Мы поднялись наверх и снова вошли в дедушкин двор. Посреди двора все еще паслись неведомые коровы. Одна из них побрякивала колокольцем. Библейский звук жизни и запустения.
Я снял с плеча карабин, положил его на землю, разулся и полез на яблоню рвать виноград. Дядя Сандро ушел на родник поить лошадей. Через некоторое время я услышал, что меня кто-то окликает снизу, Это был Кунта. Меня он, конечно, не узнал.

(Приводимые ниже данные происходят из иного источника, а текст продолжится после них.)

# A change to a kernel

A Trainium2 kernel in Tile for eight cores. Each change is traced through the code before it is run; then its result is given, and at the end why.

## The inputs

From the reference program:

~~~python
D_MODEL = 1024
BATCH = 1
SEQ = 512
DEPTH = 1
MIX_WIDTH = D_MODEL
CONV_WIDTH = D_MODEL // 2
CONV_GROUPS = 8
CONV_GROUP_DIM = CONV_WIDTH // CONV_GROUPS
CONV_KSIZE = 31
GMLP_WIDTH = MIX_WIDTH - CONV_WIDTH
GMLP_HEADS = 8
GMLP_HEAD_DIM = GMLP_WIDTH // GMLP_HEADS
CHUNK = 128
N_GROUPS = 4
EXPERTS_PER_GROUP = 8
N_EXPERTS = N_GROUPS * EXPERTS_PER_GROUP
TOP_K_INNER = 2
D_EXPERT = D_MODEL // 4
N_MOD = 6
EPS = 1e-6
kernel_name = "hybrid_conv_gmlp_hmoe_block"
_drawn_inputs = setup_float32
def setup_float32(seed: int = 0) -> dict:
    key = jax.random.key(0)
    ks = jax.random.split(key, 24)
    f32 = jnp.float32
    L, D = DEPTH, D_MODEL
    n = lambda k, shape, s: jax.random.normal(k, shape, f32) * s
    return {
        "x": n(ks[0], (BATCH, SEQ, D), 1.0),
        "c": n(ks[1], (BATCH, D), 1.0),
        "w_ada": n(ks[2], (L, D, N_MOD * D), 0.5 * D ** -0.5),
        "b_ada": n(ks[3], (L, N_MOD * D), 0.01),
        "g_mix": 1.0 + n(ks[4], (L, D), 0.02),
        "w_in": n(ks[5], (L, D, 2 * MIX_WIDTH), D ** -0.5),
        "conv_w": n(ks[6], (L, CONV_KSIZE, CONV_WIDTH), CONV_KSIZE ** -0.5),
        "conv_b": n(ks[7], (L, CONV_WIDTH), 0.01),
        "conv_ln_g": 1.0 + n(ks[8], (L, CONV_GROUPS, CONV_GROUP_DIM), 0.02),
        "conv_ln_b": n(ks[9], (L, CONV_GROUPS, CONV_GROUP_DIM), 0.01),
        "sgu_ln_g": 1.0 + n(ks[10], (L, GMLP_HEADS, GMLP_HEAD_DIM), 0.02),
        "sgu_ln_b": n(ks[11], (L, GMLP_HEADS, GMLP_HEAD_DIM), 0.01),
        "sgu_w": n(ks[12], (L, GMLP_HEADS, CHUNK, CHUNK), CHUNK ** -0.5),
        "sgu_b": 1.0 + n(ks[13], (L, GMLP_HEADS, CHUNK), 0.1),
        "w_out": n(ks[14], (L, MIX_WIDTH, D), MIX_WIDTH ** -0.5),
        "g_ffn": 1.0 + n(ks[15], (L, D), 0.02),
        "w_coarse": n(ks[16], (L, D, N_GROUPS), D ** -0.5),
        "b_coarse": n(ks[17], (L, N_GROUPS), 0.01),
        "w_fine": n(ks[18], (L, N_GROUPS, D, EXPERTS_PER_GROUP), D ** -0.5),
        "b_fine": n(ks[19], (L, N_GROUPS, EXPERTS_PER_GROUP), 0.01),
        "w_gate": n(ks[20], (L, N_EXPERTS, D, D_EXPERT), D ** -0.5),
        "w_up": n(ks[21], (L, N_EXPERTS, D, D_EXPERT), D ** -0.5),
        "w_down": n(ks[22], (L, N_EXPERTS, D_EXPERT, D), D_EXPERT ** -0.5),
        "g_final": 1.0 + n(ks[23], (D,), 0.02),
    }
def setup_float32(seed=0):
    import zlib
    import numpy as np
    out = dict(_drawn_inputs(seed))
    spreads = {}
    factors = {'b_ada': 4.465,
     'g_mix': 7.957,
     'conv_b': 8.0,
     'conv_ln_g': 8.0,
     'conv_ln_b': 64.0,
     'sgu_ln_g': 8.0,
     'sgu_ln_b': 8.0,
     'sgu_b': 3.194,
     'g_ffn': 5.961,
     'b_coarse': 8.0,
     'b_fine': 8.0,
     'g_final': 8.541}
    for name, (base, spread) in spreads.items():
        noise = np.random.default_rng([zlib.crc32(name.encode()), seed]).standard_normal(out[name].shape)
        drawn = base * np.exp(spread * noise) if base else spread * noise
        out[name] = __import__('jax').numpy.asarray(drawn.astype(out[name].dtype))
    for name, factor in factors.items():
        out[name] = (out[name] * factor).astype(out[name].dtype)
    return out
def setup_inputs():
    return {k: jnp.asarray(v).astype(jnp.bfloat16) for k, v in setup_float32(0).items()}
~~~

Небольшое стадо коз вливалось во двор.
Не очень уверенным голосом Кунта просил меня не трогать виноград, так как колхоз передал ему право собирать его с этого бывшего приусадебного участка. Я отвечал ему, что винограда не убудет от того, что я съем несколько гроздей, а он говорил, что от винограда ничего не останется, если каждый мимоезжий путник будет рвать его.